(525f) Calculating Entropy Production with Nonequilibrium Molecular Dynamics

A system with net flows of mass or energy is not in equilibrium, a common feature of industrial and biological systems. These flows can come from many sources: heat baths at different temperatures, moving boundaries, imposed external torques or forces, inflows or outflows of mass, hydrodynamic flows, electric or magnetic coupling---the list is endless. To study nonequilibrium systems with molecular simulations requires the development of methods to model the particular mechanism behind the nonequilibrium behavior.

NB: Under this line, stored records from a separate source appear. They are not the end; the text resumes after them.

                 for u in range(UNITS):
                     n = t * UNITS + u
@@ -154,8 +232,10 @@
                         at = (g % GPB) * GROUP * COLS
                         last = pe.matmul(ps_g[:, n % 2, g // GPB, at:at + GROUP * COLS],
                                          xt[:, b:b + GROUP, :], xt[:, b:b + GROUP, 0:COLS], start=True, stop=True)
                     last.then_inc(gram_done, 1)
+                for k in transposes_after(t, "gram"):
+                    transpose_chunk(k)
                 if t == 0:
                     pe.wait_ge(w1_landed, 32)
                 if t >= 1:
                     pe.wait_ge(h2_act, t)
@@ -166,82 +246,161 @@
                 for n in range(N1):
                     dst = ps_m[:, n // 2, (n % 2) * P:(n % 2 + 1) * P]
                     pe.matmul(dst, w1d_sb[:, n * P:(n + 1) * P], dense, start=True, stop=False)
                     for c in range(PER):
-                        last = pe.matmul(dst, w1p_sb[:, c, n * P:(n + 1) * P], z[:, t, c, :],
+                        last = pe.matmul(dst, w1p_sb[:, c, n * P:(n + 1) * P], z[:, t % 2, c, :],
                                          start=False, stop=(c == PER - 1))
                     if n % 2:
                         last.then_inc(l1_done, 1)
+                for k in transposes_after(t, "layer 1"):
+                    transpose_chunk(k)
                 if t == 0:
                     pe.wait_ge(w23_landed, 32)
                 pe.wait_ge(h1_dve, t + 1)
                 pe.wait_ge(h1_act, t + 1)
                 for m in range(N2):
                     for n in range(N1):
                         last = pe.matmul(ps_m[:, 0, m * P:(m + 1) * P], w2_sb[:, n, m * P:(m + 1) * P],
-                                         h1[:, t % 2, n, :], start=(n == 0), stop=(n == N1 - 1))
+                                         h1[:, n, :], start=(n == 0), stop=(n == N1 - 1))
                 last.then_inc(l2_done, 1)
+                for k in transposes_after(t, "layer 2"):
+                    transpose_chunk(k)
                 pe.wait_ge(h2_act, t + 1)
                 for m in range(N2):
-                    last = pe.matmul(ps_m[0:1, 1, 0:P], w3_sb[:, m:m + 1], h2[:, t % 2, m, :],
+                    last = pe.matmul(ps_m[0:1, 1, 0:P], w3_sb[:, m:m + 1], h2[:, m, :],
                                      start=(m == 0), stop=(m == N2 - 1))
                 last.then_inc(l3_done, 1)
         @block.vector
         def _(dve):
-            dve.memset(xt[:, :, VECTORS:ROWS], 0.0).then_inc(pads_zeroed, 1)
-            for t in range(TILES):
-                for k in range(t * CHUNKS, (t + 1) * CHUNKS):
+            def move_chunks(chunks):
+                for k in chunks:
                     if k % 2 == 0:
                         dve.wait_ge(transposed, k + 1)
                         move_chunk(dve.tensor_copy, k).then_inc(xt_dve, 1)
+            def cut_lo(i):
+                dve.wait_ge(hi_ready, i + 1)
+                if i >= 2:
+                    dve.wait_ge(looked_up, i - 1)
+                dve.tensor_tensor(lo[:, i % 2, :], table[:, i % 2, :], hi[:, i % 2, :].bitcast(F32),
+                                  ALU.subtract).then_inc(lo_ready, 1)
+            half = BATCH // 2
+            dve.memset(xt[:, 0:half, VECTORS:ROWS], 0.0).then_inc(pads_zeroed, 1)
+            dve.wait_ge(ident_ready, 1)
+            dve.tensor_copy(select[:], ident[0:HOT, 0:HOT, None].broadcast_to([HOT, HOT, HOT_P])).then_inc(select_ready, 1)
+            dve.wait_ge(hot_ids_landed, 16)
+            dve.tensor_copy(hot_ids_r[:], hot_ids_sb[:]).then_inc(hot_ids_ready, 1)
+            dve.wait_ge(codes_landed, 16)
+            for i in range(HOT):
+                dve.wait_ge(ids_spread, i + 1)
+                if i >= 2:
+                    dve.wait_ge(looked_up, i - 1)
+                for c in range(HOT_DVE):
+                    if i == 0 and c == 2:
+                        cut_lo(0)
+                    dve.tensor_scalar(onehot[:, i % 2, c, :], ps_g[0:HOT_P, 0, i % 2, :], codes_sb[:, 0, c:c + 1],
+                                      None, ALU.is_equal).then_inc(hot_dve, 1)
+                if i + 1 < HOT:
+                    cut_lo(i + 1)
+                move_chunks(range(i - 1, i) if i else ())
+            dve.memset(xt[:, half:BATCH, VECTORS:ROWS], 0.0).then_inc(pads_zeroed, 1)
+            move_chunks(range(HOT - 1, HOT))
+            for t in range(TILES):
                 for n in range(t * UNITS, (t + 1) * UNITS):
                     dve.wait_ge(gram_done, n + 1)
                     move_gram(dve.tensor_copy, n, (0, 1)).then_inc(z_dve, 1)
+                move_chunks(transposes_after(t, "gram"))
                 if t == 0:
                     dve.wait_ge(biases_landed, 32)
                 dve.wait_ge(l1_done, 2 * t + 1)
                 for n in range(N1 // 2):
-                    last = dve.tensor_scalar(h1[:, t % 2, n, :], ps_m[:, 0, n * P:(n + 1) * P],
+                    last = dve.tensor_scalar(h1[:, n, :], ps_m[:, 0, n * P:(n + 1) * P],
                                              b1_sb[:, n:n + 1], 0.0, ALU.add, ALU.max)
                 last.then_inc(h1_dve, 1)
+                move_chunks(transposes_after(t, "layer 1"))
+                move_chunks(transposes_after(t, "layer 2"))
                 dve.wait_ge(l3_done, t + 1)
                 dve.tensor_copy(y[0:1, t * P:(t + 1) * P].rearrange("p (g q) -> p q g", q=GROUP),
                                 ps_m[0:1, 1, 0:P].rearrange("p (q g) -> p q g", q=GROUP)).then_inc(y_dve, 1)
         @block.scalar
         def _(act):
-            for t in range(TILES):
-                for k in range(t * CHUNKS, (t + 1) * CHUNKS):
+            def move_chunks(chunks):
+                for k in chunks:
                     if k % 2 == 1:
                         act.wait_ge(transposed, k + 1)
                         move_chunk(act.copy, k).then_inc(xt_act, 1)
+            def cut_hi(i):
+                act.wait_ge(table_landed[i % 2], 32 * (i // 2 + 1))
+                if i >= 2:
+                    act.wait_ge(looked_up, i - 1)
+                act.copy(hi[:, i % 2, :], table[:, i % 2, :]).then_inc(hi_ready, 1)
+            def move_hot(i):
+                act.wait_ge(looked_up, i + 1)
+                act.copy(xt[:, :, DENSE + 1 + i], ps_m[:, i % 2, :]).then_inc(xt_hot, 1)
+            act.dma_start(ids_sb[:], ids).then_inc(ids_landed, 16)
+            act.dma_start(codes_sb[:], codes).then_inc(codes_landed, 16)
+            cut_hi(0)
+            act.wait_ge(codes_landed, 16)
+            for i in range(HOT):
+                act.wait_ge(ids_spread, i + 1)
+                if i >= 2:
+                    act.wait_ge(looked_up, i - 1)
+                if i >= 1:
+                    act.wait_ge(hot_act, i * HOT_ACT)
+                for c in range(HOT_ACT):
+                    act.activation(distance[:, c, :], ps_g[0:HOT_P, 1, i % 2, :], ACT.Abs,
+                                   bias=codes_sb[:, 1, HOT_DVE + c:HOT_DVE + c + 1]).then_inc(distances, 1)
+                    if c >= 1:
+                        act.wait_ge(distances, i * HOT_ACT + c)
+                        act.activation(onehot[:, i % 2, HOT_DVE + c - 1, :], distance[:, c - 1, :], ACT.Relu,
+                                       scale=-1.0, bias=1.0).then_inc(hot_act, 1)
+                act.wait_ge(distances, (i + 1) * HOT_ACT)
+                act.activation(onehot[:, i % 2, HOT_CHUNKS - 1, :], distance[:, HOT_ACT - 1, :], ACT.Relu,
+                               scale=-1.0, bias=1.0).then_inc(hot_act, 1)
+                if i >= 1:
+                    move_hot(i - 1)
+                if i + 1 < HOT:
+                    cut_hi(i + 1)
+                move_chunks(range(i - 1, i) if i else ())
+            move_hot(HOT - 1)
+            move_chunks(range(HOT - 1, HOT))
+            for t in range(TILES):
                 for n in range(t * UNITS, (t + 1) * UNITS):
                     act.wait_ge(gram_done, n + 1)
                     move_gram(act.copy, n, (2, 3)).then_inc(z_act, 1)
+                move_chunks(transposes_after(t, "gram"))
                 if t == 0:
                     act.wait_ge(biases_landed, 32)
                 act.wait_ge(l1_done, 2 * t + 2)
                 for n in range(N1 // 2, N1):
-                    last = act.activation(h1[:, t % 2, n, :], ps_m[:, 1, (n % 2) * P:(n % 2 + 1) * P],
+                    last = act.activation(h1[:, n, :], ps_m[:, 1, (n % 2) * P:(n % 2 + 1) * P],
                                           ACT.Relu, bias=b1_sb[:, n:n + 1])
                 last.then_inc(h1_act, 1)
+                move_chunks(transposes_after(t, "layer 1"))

In this talk I will present a method for treating chemical nonequilibrium in molecular dynamics simulations. By introducing grand canonical Monte Carlo chemostats for reactants and products, the concentrations of species undergoing reactions can be held away from their thermodynamic equilibrium. I will also present a method for calculating the entropy produced in this nonequilibrium chemical state. Entropy production is a necessary component in thermodynamic uncertainty relationships, which bound the precision of a system based on the entropy produced. In this way I can compare how close a nonequilibrium system is to thermodynamic bounds.

I will demonstrate these methods by simulating a model synthetic molecular motor. By holding the system at a high concentration of fuel and low concentration of waste, away from equilibrium concentrations, the motor has a continuous supply of free energy. In the presence of this free energy supply the motor produces mechanical work. By calculating the precision of this work and the entropy produced in the system, I find that the motor model operates far from thermodynamic limits. These results suggest that the performance of synthetic motors can be greatly improved and demonstrate the power of the nonequilibrium simulation method and entropy production calculation.